Ulla returned, bringing water, and a palatable breakfast of baked root vegetables called sprune. While I ate, I watched my host and hostess, and saw many signs of tenderness and regard pass between them. I recalled Jack Havock’s tale of how his family’s prejudice had driven his mother and father to their strange fate on Venus, and wondered if it were love for his rusty-coloured bride which had persuaded R. B. to turn his back on the comforts of his own home and seek adventure here upon the high frontier. In my weakened state this seemed to me, for a moment, quite romantic and even admirable.
When I had eaten, R. B. said, ‘Please tell me all that you know about the spiders.’
I had to think for a moment. While I was at The Beeches I had grown used to telling myself that my memories of the white spiders were just dreams. Amid the horror of last night I had not had the time to stop and think, and come to terms with the prospect that not only were the spiders real, but all my memories too. I began to weep a little as I told R. B. of Larklight, and what had befallen poor Papa. I told him of Jack Havock too, afraid at first that he would think ill of me for associating with such a character, but he listened quite, quite calmly, and only interjected once, to ask what had become of Art.
‘I do not know,’ I said sorrowfully. ‘I pray that Jack and his friends were able to keep him safe, and that he is still with them aboard their aether-ship.’
Mr Burton nodded. Then he said, ‘For some weeks now I have made it my business to keep watch upon The Beeches. Dear Ulla has sent me many valuable reports about the comings and goings there. We knew that Sir Waverley Rain was “up to something”, but we knew not what, until last night.’
‘He is an automaton!’ I cried. ‘At least, he was
. I believe I broke him when I fell on him. There was one of those dreadful spiders inside him – a little one. And another bigger one.’
Mr Burton said, ‘There was a whole ship full of the creatures, we believe. A black, spiny ship, which landed in the desert near The Beeches a few days ago. It took off last night, soon after we found you. Those spiders undoubtedly removed the real Sir Waverley some time ago. I dread to think for how long his manufactories may have been controlled by that mechanical facsimile.’
‘But why?’ I gasped. ‘To what end?’
R. B. drew his dark brows together, and his eyes glittered. ‘I cannot say, Miss Mumby, but it occurs to me that Sir Waverley’s company has been constructing the new Crystal Palace in Hyde Park. What if the false Sir Waverley and his many-legged masters have tinkered with the plans somehow? Or installed an explosive device within the structure?’
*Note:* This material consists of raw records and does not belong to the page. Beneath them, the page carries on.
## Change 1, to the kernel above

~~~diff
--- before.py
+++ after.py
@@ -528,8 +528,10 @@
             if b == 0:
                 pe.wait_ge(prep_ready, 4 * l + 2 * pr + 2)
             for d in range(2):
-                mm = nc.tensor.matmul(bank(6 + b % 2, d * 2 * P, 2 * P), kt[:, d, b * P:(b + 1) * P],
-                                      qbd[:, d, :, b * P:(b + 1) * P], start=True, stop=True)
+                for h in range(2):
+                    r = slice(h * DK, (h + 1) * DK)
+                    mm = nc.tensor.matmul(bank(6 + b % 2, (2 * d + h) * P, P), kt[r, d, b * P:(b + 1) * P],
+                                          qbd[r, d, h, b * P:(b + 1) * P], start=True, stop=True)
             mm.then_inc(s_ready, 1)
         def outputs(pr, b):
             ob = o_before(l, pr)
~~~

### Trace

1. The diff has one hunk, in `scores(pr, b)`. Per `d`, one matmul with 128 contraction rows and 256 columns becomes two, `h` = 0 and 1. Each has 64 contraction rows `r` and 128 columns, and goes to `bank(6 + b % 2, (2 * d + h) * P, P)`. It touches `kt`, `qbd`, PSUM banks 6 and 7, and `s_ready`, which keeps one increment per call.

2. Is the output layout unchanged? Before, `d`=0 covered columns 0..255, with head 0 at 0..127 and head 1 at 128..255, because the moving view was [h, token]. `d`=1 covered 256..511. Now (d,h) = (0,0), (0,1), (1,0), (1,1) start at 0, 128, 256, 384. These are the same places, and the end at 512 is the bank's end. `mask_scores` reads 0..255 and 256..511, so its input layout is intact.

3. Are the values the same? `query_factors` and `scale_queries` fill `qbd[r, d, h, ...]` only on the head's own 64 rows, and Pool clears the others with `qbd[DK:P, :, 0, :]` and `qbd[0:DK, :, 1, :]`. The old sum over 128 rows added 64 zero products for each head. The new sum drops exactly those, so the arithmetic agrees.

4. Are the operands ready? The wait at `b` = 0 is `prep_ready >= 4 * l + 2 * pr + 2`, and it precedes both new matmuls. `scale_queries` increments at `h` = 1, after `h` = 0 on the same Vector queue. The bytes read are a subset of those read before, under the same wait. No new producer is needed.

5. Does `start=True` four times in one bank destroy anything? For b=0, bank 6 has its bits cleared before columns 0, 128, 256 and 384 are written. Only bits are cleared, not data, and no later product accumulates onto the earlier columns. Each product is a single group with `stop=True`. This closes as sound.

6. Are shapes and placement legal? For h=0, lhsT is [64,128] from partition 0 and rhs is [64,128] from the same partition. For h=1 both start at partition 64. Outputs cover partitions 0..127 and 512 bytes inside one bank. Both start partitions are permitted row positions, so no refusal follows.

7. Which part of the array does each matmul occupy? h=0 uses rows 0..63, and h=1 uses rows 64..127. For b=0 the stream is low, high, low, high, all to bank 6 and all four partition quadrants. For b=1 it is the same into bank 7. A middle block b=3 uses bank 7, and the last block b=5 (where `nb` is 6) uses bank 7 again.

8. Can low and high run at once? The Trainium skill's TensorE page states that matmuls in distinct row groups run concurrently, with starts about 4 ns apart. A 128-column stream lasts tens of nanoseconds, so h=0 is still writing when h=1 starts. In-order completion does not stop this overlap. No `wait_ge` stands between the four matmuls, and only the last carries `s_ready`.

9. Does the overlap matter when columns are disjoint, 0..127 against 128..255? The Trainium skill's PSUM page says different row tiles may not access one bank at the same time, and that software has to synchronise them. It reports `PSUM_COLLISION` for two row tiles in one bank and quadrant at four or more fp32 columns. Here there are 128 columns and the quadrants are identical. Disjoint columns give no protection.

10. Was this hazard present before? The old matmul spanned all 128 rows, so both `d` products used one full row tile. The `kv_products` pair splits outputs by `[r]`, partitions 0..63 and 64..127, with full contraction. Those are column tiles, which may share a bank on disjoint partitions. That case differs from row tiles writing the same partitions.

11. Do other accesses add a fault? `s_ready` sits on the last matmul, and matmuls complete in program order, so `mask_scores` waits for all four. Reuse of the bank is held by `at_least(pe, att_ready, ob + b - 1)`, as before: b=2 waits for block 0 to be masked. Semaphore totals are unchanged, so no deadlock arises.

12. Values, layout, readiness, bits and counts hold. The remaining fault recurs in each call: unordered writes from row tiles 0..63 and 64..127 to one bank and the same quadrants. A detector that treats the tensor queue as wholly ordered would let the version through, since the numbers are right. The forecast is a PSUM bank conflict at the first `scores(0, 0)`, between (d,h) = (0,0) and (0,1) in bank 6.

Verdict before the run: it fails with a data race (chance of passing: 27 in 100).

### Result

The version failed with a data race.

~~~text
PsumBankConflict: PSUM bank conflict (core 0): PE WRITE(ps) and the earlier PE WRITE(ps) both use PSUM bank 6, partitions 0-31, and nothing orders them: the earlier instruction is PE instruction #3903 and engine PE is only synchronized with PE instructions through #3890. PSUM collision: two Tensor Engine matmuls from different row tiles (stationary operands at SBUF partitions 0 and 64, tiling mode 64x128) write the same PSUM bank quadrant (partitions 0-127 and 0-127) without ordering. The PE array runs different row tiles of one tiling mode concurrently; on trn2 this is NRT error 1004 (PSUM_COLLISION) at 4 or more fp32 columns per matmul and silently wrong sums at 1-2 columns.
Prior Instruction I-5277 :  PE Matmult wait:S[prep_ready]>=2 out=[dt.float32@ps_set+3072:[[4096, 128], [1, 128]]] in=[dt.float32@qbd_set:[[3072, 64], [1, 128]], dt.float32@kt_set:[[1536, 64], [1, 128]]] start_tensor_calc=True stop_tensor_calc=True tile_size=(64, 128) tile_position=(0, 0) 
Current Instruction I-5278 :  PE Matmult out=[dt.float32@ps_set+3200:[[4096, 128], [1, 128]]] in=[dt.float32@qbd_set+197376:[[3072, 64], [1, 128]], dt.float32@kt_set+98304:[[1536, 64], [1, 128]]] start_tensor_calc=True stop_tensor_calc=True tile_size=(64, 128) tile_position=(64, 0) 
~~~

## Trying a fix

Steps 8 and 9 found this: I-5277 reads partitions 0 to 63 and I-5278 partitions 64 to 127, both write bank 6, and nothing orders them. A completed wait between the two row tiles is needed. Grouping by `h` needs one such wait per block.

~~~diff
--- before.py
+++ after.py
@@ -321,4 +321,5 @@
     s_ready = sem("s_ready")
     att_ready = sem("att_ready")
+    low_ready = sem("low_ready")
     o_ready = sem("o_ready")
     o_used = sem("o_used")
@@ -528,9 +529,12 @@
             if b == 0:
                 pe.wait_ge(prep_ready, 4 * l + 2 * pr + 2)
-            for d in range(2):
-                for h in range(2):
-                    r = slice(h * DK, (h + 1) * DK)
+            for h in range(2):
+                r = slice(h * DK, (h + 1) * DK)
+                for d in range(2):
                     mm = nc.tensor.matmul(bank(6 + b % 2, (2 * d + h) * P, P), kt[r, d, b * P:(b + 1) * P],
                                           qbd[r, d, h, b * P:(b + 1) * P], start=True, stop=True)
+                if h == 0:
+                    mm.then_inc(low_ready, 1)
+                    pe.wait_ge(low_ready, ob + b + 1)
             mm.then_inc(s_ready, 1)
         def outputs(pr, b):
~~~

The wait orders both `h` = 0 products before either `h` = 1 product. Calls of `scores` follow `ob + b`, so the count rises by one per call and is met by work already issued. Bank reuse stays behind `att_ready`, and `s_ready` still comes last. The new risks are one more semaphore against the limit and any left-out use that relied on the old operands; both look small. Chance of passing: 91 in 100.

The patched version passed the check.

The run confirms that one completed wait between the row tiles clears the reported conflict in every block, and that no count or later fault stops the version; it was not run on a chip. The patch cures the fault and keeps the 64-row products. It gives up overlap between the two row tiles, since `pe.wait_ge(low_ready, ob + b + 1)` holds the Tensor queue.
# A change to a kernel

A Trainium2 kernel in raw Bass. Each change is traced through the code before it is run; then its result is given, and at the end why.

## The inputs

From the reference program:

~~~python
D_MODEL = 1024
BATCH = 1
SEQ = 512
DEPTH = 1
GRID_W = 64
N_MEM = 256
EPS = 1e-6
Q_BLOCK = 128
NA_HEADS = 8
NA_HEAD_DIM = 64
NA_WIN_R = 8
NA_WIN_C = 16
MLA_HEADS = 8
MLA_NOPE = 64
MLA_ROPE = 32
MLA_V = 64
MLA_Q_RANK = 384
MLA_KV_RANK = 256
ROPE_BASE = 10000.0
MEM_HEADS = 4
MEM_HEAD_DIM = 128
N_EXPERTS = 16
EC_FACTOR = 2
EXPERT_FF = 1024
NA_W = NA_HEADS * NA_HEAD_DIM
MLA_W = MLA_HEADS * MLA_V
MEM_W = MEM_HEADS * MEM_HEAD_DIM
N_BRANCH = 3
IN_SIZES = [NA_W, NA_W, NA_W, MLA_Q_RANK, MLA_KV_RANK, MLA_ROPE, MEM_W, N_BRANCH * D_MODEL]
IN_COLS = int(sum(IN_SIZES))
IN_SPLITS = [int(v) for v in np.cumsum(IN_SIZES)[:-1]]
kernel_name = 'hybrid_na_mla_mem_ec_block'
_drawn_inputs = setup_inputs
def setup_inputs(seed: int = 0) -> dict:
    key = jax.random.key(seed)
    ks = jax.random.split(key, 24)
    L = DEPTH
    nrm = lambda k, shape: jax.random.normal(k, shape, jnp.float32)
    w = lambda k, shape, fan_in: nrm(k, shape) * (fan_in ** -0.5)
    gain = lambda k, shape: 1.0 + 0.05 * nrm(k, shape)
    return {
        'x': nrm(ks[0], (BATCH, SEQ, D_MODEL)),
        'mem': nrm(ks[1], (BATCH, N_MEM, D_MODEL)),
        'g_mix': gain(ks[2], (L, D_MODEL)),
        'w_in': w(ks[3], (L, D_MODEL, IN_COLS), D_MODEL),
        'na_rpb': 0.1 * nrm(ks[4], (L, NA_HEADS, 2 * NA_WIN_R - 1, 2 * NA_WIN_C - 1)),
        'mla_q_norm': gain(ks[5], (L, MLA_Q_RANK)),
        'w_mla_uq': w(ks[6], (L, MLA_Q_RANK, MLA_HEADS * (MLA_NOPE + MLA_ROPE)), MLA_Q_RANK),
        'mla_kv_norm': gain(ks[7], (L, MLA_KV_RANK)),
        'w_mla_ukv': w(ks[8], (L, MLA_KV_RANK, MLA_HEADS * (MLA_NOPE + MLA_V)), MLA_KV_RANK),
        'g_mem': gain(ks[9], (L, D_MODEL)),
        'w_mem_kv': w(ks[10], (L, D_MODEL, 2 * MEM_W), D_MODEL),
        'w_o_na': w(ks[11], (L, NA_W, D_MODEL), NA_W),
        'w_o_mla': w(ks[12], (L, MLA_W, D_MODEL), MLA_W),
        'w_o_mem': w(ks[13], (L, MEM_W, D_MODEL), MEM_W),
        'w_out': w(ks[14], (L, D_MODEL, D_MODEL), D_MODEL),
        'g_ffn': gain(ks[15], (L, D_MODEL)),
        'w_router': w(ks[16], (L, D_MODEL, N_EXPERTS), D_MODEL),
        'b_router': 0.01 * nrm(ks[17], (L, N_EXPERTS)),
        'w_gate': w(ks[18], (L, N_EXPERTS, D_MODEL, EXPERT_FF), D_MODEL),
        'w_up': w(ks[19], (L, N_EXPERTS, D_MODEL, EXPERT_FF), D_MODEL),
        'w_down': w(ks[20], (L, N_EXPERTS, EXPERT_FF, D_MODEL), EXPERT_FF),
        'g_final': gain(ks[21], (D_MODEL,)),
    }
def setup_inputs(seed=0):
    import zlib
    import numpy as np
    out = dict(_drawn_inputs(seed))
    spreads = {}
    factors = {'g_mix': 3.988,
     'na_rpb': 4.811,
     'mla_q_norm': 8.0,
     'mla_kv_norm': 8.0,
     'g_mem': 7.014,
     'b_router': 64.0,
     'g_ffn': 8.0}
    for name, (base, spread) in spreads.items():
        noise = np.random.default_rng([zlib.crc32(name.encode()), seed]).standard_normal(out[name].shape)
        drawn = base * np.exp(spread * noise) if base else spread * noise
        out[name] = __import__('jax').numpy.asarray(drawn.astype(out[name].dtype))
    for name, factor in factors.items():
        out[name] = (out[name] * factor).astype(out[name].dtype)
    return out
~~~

I declare I almost fainted away again as I contemplated the full horror of what he had said. Even now, my hand shakes as I try to write this. Can it be true? Our own dear Queen in mortal peril? Oh, it is too horrible! I said at once, ‘We must raise the alarm! We must travel at once to Port-of-Mars and demand an audience with the Governor himself!’
‘Regrettably the Governor is a major shareholder in Sir Waverley’s company,’ said R. B. with a sardonic smile. ‘So are all the rest of the Colonial Government. Without clear proof, I doubt they would wish to take any action which might affect the reputation of Rain & Co.’
‘Good Heavens!’ I cried, unwilling to believe him. ‘Surely no British gentleman would put commercial interests above those of his country, and humanity at large?’